Kumin, an erudite writer, who has declared his aim as that of “obliterating modernism,” has described his own ambition toward a “workmanlike prose.” That is true enough of his novel’s narrative sections, which can be more plausibly compared with William Gibson’s Neuromancer or the work of Philip K. Dick than, say, the high-concept math-and-science mysticism of Cormac McCarthy’s The Passenger and Stella Maris. Still, in the discursive or mediative passages, we catch a glimpse of a different, more flowing Kumin, the one who renders the character of Mona with sympathy and verve.
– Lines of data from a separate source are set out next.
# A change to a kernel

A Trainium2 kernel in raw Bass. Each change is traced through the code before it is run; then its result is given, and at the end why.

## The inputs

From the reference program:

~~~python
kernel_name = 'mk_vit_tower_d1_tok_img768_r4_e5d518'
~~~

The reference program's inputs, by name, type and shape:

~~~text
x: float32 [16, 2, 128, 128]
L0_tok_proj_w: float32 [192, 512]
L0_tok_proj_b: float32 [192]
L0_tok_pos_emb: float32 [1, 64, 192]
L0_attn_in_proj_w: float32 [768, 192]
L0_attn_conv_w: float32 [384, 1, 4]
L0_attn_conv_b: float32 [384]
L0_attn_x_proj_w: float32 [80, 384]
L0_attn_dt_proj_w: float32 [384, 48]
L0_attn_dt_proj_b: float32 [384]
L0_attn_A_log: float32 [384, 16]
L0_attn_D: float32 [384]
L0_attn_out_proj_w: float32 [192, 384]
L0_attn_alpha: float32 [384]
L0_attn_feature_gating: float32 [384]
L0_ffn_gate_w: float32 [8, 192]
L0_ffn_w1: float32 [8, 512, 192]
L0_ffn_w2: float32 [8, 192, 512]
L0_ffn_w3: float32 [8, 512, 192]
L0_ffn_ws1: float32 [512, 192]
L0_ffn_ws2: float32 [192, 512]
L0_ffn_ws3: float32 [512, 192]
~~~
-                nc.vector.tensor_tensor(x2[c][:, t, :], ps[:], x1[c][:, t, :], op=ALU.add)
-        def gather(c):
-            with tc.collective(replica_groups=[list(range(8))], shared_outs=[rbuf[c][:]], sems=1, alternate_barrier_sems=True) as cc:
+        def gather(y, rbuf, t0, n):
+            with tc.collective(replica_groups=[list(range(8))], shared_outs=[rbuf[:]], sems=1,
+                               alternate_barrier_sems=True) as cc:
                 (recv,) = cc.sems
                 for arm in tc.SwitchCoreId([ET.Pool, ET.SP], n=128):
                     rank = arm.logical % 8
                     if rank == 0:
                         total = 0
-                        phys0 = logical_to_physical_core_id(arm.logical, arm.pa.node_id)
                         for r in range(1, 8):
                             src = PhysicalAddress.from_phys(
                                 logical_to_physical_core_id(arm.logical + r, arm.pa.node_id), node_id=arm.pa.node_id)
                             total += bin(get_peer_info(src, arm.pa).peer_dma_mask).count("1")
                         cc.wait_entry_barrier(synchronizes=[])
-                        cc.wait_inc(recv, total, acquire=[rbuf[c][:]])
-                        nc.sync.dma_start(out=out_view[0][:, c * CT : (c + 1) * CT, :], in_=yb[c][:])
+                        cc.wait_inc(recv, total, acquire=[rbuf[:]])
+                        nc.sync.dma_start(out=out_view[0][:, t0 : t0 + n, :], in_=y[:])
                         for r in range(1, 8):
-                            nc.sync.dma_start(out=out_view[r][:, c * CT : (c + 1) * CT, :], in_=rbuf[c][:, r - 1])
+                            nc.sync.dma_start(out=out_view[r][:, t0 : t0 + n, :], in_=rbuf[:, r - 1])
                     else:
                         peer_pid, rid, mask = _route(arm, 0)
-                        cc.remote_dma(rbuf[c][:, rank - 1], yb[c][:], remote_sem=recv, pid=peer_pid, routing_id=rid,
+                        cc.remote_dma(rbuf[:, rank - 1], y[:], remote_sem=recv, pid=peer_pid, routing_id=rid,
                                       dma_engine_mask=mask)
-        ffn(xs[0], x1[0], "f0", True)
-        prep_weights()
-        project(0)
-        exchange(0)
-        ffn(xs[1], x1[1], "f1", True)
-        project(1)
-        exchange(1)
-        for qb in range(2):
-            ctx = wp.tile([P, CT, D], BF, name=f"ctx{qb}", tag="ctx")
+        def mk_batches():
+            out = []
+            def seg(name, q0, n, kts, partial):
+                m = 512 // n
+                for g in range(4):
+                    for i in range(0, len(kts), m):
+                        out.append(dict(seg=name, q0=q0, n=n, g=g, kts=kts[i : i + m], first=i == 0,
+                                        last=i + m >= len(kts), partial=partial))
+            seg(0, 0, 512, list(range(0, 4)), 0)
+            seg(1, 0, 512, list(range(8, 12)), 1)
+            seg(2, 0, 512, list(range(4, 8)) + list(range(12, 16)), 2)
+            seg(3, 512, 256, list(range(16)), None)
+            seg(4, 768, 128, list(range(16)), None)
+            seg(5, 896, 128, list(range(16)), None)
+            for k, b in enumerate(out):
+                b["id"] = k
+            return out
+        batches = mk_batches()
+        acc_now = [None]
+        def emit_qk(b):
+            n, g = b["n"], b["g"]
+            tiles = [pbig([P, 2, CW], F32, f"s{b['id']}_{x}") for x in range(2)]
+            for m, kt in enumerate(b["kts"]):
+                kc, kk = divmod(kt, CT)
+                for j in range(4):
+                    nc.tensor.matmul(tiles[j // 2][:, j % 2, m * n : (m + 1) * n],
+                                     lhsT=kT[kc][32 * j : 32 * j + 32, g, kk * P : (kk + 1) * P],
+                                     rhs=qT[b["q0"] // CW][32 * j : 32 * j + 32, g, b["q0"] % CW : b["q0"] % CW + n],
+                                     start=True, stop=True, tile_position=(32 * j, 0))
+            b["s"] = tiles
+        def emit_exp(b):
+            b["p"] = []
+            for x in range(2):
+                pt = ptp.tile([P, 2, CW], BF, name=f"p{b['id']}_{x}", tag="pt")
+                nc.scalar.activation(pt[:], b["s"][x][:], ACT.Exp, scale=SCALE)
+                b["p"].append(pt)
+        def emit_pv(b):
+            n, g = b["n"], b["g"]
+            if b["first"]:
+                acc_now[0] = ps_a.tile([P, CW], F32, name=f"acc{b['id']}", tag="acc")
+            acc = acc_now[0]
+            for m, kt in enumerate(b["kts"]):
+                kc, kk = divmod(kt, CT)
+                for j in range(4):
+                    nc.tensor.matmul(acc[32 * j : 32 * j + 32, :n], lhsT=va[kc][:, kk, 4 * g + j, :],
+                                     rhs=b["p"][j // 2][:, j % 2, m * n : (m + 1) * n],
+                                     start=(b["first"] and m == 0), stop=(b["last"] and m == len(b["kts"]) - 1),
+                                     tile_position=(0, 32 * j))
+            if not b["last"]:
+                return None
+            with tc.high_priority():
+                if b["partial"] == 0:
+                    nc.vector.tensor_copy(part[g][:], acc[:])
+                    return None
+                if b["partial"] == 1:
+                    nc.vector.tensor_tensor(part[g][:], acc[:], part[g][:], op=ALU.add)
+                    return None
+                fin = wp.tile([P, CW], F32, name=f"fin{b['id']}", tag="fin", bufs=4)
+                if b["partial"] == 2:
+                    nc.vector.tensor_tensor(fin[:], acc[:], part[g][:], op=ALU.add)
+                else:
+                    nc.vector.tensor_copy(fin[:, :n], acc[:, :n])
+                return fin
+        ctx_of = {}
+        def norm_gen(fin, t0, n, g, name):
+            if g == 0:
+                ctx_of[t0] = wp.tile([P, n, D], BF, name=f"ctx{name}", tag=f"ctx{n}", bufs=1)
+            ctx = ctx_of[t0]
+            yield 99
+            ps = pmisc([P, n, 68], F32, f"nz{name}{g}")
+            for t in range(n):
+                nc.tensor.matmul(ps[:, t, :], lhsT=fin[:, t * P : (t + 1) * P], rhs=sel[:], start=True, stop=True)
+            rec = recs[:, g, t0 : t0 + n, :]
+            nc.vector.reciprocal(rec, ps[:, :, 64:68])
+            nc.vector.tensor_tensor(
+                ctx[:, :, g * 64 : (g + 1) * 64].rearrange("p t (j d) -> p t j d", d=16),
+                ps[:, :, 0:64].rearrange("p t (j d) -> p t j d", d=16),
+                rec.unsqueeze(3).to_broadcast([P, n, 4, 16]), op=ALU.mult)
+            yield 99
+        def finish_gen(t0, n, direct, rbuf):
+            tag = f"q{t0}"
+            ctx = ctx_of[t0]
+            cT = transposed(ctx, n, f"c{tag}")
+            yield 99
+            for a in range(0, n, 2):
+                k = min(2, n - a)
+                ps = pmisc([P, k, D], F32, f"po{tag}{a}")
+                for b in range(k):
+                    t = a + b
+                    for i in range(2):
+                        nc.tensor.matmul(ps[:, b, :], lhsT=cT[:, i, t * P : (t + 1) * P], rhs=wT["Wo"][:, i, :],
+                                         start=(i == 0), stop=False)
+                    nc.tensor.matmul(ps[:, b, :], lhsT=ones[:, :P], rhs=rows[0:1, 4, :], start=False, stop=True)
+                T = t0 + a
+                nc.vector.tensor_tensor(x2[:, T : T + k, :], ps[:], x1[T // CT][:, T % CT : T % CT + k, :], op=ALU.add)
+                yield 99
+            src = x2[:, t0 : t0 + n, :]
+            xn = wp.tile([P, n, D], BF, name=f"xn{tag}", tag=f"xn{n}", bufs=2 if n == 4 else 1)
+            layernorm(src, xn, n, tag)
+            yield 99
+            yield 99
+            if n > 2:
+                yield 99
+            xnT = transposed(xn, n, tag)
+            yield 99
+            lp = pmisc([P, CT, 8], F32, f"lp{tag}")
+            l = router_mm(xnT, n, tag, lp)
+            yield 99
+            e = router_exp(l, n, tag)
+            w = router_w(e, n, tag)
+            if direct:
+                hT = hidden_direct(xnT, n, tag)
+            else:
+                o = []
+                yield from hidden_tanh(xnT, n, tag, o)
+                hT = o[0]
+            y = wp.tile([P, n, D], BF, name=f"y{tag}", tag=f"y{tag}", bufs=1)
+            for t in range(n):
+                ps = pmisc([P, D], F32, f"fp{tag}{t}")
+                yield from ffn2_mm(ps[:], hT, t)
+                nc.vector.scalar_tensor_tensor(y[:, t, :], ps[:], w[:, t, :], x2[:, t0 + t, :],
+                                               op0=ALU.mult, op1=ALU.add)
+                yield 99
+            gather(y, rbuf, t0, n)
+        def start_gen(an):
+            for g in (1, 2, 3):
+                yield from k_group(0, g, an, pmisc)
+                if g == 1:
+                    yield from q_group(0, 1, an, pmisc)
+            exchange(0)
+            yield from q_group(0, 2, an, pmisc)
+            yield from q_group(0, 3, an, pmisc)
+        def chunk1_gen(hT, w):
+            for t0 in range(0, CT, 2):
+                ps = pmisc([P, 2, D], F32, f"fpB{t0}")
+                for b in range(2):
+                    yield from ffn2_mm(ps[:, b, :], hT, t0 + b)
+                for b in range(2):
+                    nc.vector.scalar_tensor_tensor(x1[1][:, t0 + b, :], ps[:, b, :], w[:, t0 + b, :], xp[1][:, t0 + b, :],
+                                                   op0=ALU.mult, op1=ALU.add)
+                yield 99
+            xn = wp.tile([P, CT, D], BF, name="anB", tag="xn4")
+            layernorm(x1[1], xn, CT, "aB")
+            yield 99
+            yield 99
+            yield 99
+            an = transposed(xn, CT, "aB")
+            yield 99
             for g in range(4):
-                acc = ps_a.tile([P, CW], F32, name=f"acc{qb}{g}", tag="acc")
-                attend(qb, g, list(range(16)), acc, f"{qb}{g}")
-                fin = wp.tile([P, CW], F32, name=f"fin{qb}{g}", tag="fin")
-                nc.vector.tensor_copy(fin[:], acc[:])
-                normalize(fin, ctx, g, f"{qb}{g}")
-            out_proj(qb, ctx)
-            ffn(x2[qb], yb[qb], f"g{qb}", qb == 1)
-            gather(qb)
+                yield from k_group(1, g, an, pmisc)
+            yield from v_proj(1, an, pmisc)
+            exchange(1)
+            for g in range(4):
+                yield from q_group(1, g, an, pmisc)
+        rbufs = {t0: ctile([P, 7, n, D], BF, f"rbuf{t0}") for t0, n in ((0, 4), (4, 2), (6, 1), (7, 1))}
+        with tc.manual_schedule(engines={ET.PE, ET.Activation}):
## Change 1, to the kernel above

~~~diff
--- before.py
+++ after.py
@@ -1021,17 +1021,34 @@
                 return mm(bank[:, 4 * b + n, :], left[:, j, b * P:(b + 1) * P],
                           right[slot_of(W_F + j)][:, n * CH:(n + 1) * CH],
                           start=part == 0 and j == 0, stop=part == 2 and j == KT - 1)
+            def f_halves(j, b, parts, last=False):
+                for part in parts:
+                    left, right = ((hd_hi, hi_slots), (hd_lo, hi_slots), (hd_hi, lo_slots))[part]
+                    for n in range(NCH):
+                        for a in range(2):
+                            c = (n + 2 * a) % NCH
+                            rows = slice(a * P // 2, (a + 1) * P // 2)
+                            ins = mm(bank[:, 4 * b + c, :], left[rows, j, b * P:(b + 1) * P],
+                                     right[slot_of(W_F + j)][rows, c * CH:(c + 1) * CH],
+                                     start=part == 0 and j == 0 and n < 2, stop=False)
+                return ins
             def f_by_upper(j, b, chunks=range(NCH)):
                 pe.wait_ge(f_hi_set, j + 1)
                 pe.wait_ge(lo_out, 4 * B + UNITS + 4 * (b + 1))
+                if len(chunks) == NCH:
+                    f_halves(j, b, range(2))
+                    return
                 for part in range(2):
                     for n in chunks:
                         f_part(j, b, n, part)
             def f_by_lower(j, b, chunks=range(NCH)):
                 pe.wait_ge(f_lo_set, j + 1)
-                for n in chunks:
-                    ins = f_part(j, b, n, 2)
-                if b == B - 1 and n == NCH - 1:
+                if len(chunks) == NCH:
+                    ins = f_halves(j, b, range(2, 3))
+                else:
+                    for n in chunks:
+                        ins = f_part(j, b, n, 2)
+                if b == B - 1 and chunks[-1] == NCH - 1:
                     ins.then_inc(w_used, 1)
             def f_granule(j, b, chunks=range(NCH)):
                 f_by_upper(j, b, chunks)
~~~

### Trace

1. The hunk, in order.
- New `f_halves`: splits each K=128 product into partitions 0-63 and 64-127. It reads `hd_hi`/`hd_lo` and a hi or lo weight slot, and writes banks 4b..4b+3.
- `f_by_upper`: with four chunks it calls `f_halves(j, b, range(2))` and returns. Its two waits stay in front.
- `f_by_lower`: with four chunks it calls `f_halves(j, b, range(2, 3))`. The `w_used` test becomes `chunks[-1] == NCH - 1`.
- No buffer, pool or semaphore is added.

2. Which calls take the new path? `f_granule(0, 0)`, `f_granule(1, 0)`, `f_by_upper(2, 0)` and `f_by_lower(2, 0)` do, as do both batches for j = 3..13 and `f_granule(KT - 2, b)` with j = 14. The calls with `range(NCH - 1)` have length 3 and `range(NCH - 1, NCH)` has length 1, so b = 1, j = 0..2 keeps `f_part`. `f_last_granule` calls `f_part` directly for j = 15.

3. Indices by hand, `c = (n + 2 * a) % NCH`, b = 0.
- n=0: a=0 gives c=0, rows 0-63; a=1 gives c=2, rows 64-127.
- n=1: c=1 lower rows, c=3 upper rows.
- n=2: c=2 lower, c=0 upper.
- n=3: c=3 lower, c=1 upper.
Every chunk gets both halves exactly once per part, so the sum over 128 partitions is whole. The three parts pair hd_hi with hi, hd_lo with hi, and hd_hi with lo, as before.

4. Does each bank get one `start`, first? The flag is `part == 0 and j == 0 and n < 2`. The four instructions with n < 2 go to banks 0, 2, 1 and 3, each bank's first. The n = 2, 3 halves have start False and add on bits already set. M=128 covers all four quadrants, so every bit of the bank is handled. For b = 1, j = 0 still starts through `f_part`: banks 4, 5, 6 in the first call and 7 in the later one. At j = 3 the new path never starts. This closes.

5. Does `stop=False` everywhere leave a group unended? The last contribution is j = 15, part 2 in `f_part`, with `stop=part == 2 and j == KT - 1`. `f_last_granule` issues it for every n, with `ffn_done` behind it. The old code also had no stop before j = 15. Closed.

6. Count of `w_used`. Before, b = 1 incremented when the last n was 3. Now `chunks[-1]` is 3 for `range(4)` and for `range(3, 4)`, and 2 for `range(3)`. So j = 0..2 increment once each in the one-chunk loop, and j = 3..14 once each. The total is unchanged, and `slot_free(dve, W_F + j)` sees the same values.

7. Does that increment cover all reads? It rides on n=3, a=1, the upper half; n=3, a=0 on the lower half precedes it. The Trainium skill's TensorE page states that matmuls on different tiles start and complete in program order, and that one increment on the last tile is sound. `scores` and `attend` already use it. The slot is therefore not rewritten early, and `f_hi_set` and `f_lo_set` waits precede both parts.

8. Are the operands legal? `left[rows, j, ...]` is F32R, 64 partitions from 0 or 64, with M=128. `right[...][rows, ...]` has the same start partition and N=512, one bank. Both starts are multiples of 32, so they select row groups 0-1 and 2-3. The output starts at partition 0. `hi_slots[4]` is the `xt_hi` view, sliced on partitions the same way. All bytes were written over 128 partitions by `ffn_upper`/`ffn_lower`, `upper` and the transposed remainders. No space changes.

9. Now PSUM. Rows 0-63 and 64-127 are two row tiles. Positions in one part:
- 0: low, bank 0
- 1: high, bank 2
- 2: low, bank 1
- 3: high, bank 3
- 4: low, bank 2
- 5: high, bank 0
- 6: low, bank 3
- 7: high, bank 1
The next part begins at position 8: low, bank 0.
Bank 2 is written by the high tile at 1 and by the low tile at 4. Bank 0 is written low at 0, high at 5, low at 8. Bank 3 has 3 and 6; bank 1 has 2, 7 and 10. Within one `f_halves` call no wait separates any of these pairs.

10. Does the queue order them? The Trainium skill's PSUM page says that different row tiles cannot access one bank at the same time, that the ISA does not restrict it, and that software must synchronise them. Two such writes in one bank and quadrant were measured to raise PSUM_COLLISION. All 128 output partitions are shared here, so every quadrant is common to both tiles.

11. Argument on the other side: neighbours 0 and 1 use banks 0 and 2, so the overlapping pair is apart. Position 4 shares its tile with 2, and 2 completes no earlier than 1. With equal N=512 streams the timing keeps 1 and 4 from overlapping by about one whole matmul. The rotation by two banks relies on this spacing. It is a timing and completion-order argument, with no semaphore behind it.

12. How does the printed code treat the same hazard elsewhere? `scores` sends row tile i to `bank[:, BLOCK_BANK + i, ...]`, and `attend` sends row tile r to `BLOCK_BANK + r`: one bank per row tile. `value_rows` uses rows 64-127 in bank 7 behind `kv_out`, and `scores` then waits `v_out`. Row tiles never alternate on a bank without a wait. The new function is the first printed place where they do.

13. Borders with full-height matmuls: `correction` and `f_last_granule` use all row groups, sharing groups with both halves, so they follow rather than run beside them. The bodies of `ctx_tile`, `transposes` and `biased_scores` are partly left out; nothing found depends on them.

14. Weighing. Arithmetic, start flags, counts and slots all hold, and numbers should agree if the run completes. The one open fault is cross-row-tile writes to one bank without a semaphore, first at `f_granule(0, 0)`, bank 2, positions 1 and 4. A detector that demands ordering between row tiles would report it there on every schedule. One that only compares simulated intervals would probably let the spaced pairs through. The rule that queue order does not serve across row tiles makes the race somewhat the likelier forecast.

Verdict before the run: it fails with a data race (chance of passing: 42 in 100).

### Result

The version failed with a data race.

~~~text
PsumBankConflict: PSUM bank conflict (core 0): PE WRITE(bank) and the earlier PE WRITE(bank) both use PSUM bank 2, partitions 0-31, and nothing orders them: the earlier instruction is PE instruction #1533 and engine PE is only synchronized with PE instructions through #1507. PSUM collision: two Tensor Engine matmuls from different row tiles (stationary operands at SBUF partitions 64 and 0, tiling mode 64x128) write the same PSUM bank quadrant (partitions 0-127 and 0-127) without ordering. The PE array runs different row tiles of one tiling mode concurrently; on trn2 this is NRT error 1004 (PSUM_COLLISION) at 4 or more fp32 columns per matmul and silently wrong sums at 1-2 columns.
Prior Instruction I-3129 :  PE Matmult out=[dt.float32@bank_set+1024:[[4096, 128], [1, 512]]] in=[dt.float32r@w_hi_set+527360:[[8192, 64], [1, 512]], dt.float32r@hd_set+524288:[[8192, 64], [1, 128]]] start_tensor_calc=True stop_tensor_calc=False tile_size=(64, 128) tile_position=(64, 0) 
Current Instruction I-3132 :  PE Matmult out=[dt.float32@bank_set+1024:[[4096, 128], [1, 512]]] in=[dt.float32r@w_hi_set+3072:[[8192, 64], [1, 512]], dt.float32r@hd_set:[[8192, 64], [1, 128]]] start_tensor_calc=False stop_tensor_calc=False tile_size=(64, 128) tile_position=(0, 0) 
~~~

Kumin’s sense of language is rangy and unfussy; he loves its minor quirks and quiddities. Folksy locutions such as “plum certain,” “whole nother,” “oopsie daisy” stud his prose and only seemingly contrast with its more hieratic register. These linguistic choices are consistent with his belief that the god lies in the details, in the unnoticed corners and anomalies. And this same sense of linguistic play informs what is perhaps the novel’s most intriguing element: Hildegard 2.0 (note the second generation), the bot whose poems are interspersed, chorus-like, among its chapters.
Far from mere decoration, these are perhaps the motherlode the novel carries stashed in its hull. I’ll let Mona’s description of the first-gen software suffice: “For now Hildegard’s poems come off a bit as parody. But that’s no knock against them. We’ve got so far away…from the heart of what language can do, that we may need a little extra estrangement to bring us back around to the crux of things.”
Whatever else one might say of the vision of tech and the world put forward in the book, these poems do provide, in the tech world’s idiom, a certain “proof of concept.” Though Kumin has not disclosed their method of composition, they are allusive and jagged and jokey enough to allow any number of mysteries to slip through their cracks.